__What is required__.
For each line of the listing that includes the word "reciprocal", show the whole line.
Exercise input Block Start
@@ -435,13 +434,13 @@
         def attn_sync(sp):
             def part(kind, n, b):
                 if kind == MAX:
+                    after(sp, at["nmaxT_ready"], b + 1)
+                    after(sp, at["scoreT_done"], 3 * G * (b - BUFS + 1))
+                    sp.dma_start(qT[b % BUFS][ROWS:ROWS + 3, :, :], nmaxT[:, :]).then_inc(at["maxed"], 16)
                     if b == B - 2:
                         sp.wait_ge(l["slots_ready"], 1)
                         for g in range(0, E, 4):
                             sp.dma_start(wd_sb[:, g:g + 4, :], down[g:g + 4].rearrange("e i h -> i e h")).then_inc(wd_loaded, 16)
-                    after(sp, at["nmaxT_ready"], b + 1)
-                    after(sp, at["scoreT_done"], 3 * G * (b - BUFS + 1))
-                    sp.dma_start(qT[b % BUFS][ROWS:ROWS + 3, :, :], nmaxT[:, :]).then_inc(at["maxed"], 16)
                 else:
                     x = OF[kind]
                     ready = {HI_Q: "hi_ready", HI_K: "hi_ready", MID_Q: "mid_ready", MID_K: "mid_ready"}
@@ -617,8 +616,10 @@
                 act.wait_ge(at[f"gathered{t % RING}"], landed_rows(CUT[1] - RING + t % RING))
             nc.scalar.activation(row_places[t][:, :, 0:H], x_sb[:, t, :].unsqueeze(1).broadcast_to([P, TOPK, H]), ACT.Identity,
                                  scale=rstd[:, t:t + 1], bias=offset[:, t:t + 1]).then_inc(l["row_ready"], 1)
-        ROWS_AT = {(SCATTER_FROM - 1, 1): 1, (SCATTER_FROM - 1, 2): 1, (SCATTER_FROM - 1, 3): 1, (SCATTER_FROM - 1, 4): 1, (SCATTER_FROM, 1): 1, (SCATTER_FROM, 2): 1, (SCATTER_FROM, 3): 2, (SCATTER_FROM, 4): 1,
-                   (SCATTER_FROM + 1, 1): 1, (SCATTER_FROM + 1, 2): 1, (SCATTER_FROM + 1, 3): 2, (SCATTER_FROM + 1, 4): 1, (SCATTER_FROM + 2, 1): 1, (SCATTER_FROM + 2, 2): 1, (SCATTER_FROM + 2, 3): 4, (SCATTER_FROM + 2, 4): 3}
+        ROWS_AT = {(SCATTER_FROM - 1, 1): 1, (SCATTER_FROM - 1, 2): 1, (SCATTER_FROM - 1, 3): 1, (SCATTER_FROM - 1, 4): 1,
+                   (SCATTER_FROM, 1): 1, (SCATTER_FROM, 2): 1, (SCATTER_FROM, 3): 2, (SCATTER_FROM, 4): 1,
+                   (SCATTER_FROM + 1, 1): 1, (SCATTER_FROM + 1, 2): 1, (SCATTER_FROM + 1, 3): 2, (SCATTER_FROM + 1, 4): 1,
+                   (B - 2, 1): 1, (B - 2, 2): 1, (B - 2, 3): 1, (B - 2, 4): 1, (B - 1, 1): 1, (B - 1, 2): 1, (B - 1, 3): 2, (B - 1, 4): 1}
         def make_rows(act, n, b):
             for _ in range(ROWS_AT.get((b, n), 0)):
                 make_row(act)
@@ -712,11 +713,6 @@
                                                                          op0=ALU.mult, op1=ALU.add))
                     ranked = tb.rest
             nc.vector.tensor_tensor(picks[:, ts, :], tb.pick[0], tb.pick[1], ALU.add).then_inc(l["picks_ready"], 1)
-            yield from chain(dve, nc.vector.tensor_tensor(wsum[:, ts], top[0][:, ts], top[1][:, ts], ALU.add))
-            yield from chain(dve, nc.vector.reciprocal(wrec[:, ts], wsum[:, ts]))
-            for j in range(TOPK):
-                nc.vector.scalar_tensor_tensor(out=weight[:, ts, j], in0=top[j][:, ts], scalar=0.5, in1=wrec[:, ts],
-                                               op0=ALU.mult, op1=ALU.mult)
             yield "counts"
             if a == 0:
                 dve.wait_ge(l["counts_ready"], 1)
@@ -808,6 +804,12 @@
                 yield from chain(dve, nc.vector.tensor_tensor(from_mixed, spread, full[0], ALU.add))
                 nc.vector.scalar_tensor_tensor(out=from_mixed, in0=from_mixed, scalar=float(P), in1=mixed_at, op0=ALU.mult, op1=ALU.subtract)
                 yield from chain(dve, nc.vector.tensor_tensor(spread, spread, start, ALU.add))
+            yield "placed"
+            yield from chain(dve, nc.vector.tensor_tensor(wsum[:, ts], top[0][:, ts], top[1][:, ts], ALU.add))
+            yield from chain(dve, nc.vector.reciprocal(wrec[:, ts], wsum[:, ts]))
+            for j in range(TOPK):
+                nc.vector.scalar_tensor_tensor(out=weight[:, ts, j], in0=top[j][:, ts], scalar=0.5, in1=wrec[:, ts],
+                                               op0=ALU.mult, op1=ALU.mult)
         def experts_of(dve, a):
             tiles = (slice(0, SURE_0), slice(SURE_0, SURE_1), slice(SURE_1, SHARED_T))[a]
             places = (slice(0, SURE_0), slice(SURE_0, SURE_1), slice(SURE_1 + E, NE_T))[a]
Exercise input Block End
__Response area__.
-            yield from chain(dve, nc.vector.reciprocal(wrec[:, ts], wsum[:, ts]))
+            yield from chain(dve, nc.vector.reciprocal(wrec[:, ts], wsum[:, ts]))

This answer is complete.